En ce qui concerne la décision octroyant un délai de départ volontaire de trente jours:

- elle est illégale du fait de l'illégalité de l'obligation de quitter le territoire français ;

- elle est insuffisamment motivée ;

- elle est entachée d'un vice de procédure en méconnaissance de son droit d'être entendu dès lors qu'il a été privé de la faculté de communiquer avec l'autorité préfectorale ;

- elle méconnaît l'article L. 532-12 du code de l'entrée et du séjour des étrangers et du droit d'asile dès lors qu'elle fait obstacle à ce qu'il puisse présenter des observations sur son récit de vie devant la CNDA ;

En ce qui concerne la décision fixant le pays de destination :

- elle est illégale du fait de l'illégalité de la décision portant obligation de quitter le territoire français ;

- elle est entachée d'une erreur manifeste d'appréciation en méconnaissance de l'article 3 de la convention européenne de sauvegarde des droits de l'homme et des libertés fondamentales au regard du risque sérieux qu'il soit soumis à des peines ou traitements inhumains et dégradants en cas de retour dans son pays d'origine ;

En ce qui concerne la demande de suspension :

- il existe un risque sérieux de considérer qu'il sera soumis à des peines ou traitements inhumains ou dégradants contraires aux engagements conventionnels de la France ;

- les motifs retenus par le directeur général de l'OFPRA ne sont pas de nature à contredire sérieusement le bien-fondé de son récit ;

- il justifie d'éléments sérieux de nature à justifier, au titre de sa demande d'asile, son maintien sur le territoire français durant l'examen de son recours par la CNDA.
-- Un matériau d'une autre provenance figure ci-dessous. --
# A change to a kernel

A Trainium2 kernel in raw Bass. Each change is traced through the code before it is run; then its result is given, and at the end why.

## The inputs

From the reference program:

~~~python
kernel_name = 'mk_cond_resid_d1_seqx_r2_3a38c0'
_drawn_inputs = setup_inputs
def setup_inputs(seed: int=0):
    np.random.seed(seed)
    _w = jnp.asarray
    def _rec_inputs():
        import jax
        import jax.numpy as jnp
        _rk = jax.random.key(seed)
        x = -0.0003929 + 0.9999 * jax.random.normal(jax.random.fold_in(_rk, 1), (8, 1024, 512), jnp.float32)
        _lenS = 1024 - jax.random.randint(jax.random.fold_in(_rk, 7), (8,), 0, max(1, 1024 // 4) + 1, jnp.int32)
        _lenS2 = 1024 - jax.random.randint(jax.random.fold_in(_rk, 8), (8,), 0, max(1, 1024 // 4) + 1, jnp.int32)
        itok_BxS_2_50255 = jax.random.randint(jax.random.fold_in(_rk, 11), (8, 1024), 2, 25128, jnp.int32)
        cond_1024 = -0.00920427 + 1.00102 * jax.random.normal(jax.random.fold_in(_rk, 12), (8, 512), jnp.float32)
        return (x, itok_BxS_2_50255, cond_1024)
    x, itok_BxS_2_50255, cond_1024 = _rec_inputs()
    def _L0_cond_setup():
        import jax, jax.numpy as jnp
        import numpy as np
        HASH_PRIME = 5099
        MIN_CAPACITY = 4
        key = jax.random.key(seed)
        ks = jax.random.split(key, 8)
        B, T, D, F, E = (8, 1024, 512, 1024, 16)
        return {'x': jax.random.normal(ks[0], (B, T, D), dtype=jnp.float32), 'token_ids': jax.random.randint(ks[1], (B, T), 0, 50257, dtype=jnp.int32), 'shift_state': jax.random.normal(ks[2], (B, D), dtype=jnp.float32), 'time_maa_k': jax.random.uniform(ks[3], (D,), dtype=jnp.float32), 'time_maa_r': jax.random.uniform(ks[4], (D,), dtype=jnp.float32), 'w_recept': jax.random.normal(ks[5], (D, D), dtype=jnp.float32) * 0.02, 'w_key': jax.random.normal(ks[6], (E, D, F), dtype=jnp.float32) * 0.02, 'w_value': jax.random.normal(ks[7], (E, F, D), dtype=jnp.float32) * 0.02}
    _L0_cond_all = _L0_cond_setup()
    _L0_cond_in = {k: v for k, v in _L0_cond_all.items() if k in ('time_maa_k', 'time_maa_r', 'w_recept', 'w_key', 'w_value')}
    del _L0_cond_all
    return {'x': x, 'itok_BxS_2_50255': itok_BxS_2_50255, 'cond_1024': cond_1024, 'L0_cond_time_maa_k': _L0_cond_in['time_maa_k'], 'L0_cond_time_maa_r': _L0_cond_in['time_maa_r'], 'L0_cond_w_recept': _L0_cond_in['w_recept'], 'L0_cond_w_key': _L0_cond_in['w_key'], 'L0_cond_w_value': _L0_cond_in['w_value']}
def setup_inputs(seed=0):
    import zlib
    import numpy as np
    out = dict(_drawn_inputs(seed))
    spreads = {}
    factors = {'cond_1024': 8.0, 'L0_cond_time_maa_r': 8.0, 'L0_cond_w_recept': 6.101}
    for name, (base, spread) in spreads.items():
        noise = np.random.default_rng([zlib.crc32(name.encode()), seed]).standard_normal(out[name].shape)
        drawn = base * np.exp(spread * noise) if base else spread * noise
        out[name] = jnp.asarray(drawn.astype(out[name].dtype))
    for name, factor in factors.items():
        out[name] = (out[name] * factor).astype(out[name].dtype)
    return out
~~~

Par un mémoire distinct, enregistré le 11 juillet 2023, M. B demande au tribunal de transmettre au Conseil d'Etat la question de la conformité aux droits et libertés garantis par la Constitution des dispositions de l'article 20 de la loi n° 91-647 du 10 juillet 1991 et de l'article 62 du décret n° 2020-1717 du 28 décembre 2020.

Il soutient que :

- les dispositions contestées sont applicables au litige ou à la procédure ;

- elles n'ont pas déjà été déclarées conformes à la Constitution ;

- la question posée présente un caractère nouveau ou sérieux.

Par un mémoire en défense enregistré le 12 juillet 2023, le préfet du Cantal conclut au rejet de la requête.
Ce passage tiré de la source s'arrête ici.